Three Cheers for the Corpus Callosum!
Last updated: November 2021
The what? Those of us with MS, likely already understand how the brain isn’t simply one organ, but an entire collection of different organs with chief jobs. One of the brain’s unsung heroes? The hardworking organ is known as the corpus callosum.
I remember learning about the job the corpus callosum plays in brain function during a presentation from my MS specialist. This was before a group of newly diagnosed patients, myself being one of them. I found myself then - and now - marveling at the importance of this organ in our overall brain function.
What is the corpus callosum?
When we imagine the brain, we envision the cerebrum, the largest part of it. It’s divided into two hemispheres, what we think of as the right and left brains.
These hemispheres need each other and must work together. To do so, they’re connected by a thick, C-shaped bundle of nerve fibers positioned right down the center between them.

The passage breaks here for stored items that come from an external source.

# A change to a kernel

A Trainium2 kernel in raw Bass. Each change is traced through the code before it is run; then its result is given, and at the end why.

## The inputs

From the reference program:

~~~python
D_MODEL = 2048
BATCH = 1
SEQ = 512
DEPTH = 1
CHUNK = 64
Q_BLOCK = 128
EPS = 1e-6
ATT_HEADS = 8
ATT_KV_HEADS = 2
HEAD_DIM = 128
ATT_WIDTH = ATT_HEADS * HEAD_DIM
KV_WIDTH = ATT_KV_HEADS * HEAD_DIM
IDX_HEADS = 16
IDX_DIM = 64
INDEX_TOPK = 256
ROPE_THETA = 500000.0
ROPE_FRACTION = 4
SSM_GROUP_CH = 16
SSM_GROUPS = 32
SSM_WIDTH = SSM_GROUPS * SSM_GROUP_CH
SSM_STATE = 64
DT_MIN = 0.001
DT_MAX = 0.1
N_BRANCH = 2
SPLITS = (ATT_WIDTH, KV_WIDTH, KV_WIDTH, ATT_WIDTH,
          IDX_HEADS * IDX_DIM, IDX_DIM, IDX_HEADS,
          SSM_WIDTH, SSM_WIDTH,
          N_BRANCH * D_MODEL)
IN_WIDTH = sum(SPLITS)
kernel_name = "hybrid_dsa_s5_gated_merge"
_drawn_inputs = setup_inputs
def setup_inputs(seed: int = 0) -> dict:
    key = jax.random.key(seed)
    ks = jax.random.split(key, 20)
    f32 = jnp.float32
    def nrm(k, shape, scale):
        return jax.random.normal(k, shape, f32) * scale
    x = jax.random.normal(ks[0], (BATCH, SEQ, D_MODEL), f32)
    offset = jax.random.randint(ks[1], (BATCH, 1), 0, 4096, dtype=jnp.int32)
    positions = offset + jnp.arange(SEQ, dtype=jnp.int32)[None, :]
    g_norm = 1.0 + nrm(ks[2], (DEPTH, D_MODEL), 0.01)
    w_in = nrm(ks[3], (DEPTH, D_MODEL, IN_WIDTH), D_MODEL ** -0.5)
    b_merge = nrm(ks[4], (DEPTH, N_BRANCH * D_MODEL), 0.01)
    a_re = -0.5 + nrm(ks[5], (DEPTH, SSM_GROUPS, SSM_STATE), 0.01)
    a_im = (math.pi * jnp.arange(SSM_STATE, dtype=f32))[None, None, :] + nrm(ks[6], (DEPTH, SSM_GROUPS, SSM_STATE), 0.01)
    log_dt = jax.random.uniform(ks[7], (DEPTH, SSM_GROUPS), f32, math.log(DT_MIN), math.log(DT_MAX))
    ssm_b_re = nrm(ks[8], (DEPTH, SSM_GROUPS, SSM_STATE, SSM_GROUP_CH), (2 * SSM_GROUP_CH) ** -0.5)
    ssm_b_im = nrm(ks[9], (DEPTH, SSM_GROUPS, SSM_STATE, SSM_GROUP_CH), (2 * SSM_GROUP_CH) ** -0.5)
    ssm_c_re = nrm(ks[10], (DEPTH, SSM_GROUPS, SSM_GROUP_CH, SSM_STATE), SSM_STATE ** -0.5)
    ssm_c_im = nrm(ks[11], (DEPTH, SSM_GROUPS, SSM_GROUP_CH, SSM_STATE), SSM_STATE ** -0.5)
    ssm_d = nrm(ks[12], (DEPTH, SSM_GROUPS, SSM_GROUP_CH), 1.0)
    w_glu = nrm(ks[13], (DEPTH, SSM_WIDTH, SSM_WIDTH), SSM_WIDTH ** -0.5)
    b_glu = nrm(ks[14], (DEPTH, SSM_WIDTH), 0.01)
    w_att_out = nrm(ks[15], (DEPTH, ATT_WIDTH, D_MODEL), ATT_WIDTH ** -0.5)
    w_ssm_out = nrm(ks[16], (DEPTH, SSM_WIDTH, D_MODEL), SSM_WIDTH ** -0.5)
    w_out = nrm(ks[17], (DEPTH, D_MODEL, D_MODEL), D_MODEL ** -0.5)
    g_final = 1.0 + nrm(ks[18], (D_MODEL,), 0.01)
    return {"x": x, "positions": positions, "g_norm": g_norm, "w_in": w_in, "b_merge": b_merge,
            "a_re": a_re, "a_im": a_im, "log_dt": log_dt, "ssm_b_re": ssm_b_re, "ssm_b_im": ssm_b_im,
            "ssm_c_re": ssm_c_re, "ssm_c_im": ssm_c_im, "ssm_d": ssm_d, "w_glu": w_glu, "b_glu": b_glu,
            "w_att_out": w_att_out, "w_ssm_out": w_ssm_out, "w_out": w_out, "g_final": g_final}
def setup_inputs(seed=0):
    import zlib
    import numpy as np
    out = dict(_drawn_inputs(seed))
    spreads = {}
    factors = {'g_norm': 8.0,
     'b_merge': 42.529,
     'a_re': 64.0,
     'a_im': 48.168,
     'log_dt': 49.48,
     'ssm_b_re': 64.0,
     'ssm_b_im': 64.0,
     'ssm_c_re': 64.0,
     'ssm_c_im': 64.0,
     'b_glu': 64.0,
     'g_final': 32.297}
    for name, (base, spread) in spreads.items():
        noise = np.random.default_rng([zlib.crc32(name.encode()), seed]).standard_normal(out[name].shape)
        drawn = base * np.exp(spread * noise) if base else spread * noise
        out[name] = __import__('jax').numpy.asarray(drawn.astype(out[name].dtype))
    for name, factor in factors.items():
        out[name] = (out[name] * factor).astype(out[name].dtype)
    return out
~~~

This organ, the corpus callosum (CC), creates a critical communications network that connects and serves both sides of the brain.
The CC is the cerebrum’s largest white matter organ, composed of around 250 million nerve fibers. Its central strip of white matter measures about 4 inches long. From its embedded center between the hemispheres, the CC’s millions of fibers branch out to wrap around four key parts of the brain to connect both halves like a big net.
Think of the CC as a “neural bridge.” It exists to transfer messages—cognitive, motor, and sensory—at a constant rate between hemispheres.1,2
When you hear people making comparisons between computer processors and the human brain’s neural network, they’re basically describing our own personal “information superhighways.”
How the corpus callosum functions in a person with MS
Personally, I envision our CC as the brain’s “transportation grid.” For instance, if you find you have a “pothole” (or lesion) somewhere in your central nervous system, the CC works to detour messages around and away from that damaged area.
That’s one of the things I find so amazing about this organ buried deep inside our skulls. It exists to keep everything working even in the face of damage. For people with MS with healthy, undamaged CC tissue, the organ works even harder, continually rerouting information around damaged areas of the brain.
It’s likely we experience slowdowns in some of our own messaging because the CC must find alternative routes around our lesions and that takes energy. A busy CC, running detours around active disease in the brain, uses a lot of glucose—the brain’s sole fuel—to do so.3
This may explain the fatigue we feel as people living with MS. We’re literally “running out of gas” as the CC works to complete its nonstop tasks. But don’t blame the CC! It’s just doing its job!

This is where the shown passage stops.